Bare in mind that some tftp servers are case sensitive, some are not, some depend on configuration, some will follow symlinks some won’t - your filesystem plays a role as well.

Also, there might be firewall settings on TrueNAS that might be blocking TFTP - it’s just a computer afterall, it’s worth checking if you can fetch a TFTP file that you’re expecting Raspberry pi would fetch, but from your machine using whatever tftp client you have installed.

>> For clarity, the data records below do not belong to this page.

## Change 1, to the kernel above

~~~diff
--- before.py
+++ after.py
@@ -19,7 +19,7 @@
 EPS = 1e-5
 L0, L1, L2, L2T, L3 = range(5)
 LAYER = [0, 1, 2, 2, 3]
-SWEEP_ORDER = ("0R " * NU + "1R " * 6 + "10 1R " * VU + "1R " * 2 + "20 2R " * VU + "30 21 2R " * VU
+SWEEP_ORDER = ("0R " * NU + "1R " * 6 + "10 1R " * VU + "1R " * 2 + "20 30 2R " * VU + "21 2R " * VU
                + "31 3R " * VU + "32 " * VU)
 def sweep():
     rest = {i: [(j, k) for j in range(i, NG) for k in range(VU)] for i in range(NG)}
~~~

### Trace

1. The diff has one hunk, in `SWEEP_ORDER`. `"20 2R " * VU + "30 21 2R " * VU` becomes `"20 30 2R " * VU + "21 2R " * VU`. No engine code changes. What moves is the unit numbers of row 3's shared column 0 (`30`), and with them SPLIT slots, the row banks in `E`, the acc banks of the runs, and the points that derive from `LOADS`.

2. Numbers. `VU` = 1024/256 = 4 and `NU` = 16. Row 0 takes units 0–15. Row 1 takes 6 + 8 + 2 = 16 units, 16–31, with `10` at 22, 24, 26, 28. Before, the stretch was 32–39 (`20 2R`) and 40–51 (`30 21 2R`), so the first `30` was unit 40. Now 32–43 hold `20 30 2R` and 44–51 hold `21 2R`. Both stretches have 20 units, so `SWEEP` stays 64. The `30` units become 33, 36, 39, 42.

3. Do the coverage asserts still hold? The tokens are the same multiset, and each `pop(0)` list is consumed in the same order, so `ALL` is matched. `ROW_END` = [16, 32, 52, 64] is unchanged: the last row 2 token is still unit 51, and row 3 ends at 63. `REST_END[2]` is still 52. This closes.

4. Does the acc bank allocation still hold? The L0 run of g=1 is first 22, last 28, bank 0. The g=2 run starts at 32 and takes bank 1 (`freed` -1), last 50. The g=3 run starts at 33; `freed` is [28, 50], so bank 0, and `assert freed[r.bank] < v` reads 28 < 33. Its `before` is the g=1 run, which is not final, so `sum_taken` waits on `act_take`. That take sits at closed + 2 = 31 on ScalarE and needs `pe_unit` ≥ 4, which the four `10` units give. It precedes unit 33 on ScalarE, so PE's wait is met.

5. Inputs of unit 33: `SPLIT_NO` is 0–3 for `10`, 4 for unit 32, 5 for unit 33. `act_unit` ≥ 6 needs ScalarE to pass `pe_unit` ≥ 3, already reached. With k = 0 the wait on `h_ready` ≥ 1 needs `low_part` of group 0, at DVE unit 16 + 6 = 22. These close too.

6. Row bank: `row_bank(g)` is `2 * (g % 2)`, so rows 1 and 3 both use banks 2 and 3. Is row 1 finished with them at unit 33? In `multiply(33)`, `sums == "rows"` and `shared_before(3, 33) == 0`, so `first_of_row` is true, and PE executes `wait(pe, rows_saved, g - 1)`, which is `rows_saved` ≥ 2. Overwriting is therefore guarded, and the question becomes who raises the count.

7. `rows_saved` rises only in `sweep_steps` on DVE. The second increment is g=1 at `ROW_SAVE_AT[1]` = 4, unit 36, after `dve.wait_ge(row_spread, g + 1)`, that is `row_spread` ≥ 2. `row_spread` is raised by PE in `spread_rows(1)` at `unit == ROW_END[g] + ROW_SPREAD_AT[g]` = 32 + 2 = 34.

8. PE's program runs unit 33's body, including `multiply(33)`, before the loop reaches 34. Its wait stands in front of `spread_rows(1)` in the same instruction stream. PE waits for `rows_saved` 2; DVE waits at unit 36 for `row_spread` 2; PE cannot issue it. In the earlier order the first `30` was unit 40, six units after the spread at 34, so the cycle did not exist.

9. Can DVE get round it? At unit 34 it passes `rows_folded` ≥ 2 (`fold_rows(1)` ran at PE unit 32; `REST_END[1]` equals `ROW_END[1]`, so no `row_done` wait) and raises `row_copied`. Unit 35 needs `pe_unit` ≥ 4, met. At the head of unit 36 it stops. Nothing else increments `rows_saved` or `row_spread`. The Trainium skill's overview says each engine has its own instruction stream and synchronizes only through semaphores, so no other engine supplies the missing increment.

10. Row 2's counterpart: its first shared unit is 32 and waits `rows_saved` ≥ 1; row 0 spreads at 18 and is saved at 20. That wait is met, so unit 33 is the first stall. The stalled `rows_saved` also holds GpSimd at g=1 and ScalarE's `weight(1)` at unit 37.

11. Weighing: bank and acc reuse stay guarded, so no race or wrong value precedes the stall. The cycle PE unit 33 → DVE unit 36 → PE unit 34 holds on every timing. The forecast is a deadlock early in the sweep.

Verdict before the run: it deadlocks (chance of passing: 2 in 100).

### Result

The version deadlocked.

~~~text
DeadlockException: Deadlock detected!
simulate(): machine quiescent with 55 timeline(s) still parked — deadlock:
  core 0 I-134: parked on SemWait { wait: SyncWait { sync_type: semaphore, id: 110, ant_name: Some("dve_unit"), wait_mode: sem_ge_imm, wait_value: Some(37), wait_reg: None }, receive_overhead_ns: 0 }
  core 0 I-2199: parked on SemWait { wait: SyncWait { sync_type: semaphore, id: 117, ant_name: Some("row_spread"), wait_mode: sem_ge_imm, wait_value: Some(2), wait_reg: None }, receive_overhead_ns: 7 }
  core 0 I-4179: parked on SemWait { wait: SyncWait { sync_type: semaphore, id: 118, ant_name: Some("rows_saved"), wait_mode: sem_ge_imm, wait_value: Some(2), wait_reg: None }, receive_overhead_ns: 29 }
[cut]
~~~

(advanced: you can also pipe tcpdump output over ssh into wireshark directly if you’re crafty with command line redirections and so on, check the manpage of tcpdump for how to control buffering in that case… This would allow you to see all the details on a nice comfortable screen in real time … e.g. your ER-4 has tcpdump as well, but no real storage… you could capture stuff with tcpdump on your ER-4).

Legend! I was convicted it was a dhcp problem. Didn’t even thing to do a tcpdump. Anyway, for whatever reason, it seems the /boot directory on the SD card is laid out differently to what netboot is expecting.

tcpdump
22:36:06.170507 IP 0.0.0.0.bootpc > 255.255.255.255.bootps: BOOTP/DHCP, Request from dc:a6:32:7a:3d:63 (oui Unknown), length 322
22:36:06.171387 IP 0.0.0.0.bootpc > 255.255.255.255.bootps: BOOTP/DHCP, Request from dc:a6:32:7a:3d:63 (oui Unknown), length 309
22:36:06.172214 IP 192.168.1.154.33243 > 192.168.1.181.tftp: TFTP, length 49, RRQ "37ca3181/start4.elf" octet tsize 0 blksize 1024
22:36:06.173879 IP 192.168.1.154.33244 > 192.168.1.181.tftp: TFTP, length 48, RRQ "37ca3181/start.elf" octet tsize 0 blksize 1024
22:36:06.174919 IP 192.168.1.154.33245 > 192.168.1.181.tftp: TFTP, length 40, RRQ "config.txt" octet tsize 0 blksize 1024
22:36:06.176907 IP 192.168.1.154.33246 > 192.168.1.181.tftp: TFTP, length 39, RRQ "vl805.sig" octet tsize 0 blksize 1024
22:36:06.177921 IP 192.168.1.154.33247 > 192.168.1.181.tftp: TFTP, length 42, RRQ "pieeprom.sig" octet tsize 0 blksize 1024
22:36:06.178883 IP 192.168.1.154.33248 > 192.168.1.181.tftp: TFTP, length 42, RRQ "recover4.elf" octet tsize 0 blksize 1024
22:36:06.179793 IP 192.168.1.154.33249 > 192.168.1.181.tftp: TFTP, length 42, RRQ "recovery.elf" octet tsize 0 blksize 1024
22:36:06.180560 IP 192.168.1.154.33250 > 192.168.1.181.tftp: TFTP, length 40, RRQ "start4.elf" octet tsize 0 blksize 1024
22:36:06.181457 IP 192.168.1.154.33251 > 192.168.1.181.tftp: TFTP, length 39, RRQ "start.elf" octet tsize 0 blksize 1024

start.elf and start4.elf were in /boot/firmware. Unfortunately I’m not finding vl805.sig, pieeprom.sig, recovery.elf, or recovery4.elf at all though. So I’ll look into that next. Thanks for the advice!